Certains pensaient que la démission de Mme Taubira était une excellente nouvelle. J’étais circonspect lors de l’annonce de son départ car je me suis tout de suite demandé ce qui pouvait avoir poussé cette personne, si attachée à son poste contre vents et marées, à quitter le navire. Malheureusement mes craintes se sont très vite avérées en deçà de la réalité…

Pendant que nos médias et la classe politique discutaient de l’utilité ou non de la déchéance de nationalité, un premier article paru lundi dernier est venu s’ajouter à la longue liste de ce que je vous rapportais déjà (IMSI catchers, Pheme, volonté pour certains d’avoir accès aux clés de chiffrement de certains appareils ou logiciels, etc …) : la possibilité de faciliter l’ouverture de feu pour les forces de l’ordre présente dans l’article 20 du projet de loi de la réforme de la procédure pénale.

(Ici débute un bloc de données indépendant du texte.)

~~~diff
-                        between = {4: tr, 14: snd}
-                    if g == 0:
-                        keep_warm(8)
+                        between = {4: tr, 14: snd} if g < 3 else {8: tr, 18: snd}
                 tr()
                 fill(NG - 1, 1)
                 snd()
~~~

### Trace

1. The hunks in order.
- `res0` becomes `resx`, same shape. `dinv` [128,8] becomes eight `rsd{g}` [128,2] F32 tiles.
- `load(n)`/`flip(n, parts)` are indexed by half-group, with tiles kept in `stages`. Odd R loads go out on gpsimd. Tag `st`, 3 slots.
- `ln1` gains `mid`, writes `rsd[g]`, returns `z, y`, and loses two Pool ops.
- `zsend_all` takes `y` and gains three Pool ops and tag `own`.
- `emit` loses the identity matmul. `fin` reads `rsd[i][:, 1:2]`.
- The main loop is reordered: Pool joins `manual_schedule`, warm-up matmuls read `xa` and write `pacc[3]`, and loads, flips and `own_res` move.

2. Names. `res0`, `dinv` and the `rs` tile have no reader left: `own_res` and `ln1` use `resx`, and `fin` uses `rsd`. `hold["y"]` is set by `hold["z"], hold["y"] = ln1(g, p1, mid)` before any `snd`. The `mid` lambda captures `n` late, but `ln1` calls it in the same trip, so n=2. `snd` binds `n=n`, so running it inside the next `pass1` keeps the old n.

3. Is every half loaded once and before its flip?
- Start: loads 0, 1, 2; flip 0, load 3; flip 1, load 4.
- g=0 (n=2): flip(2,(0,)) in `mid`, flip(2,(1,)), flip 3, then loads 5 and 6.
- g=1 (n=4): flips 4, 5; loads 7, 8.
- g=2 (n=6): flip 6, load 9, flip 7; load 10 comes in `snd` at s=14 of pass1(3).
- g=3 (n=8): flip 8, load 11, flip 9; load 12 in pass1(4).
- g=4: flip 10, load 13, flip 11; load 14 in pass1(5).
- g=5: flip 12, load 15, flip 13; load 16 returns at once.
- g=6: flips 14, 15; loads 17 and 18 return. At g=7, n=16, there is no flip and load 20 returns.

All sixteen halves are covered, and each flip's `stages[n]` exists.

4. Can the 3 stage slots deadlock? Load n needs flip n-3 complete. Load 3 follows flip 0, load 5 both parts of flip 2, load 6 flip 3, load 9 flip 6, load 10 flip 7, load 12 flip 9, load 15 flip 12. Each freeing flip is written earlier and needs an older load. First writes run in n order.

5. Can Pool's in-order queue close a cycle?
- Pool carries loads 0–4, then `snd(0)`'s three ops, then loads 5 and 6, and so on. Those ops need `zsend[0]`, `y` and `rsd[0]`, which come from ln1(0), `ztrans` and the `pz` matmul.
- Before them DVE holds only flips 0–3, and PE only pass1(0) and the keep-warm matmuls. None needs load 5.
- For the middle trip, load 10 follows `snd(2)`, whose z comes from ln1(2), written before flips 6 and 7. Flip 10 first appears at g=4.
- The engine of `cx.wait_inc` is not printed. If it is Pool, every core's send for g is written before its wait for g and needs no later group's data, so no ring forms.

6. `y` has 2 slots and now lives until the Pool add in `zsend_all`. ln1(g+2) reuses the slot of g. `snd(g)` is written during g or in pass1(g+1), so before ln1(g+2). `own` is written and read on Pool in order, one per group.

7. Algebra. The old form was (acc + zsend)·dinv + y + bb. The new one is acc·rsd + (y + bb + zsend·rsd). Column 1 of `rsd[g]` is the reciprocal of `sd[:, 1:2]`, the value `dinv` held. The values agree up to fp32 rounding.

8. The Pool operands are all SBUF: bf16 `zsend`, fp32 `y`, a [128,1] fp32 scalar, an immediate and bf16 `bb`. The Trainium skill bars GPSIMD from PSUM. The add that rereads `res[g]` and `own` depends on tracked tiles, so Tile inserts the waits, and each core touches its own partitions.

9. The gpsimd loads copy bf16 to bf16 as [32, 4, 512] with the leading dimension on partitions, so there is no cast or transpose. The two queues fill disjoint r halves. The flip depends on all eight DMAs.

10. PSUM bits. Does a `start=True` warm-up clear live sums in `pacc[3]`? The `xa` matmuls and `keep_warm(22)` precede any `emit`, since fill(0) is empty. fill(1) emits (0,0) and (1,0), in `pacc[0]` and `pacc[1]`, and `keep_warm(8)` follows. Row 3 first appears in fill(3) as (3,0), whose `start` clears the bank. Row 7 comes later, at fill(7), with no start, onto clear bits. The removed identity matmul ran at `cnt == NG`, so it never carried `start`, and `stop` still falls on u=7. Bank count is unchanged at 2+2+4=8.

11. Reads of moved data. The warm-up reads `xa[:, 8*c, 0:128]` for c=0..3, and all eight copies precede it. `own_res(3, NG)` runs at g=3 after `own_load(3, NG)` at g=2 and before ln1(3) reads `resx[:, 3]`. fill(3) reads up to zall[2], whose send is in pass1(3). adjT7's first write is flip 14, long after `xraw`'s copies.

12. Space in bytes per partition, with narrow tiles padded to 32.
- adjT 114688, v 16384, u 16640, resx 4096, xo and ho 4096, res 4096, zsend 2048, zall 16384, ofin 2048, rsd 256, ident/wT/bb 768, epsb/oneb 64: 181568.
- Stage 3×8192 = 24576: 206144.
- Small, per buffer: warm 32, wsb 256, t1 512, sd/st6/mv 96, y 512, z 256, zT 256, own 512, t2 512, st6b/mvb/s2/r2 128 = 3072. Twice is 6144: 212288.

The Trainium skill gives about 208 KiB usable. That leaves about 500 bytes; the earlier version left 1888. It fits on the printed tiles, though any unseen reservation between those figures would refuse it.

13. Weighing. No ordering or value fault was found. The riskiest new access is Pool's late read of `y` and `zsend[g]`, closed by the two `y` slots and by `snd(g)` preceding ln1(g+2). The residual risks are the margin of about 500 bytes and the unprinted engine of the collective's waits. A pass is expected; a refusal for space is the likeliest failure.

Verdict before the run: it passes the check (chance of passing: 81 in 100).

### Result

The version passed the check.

« Le texte, qui vise entre autres à renforcer la lutte contre le crime organisé et le terrorisme, est d’ores et déjà très critiqué dans les rangs de la magistrature, qui craint un virage sécuritaire de nature à inféoder la justice au ministère de l’Intérieur. Pour Céline Parisot, secrétaire générale de l’Union syndicale des magistrats interviewée par « l’Obs » le 7 janvier, c’est même « l’Etat policier » qui « s’instaure de manière pérenne ».

Cependant, insiste « Libération », ces contours juridiques peu définis pourraient constituer « une couverture sur mesure en cas de bavure ». Jugez-en plutôt :

[Le projet de loi prévoit d’étendre l’irresponsabilité pénale dans les cas où l’usage de l’arme est] « rendu absolument nécessaire pour mettre hors d’état de nuire l’auteur d’un ou plusieurs homicides volontaires ou tentatives […] dont il existe des raisons sérieuses et actuelles de penser qu’il est susceptible de réitérer ces crimes dans un temps très voisin de ces actes ».

Le but avoué, selon le ministère de l’Intérieur auprès de « Libé » :

« Ne plus laisser le policier dans un ‘cogito’ infini lorsqu’il dispose de trois secondes pour chausser son arme. »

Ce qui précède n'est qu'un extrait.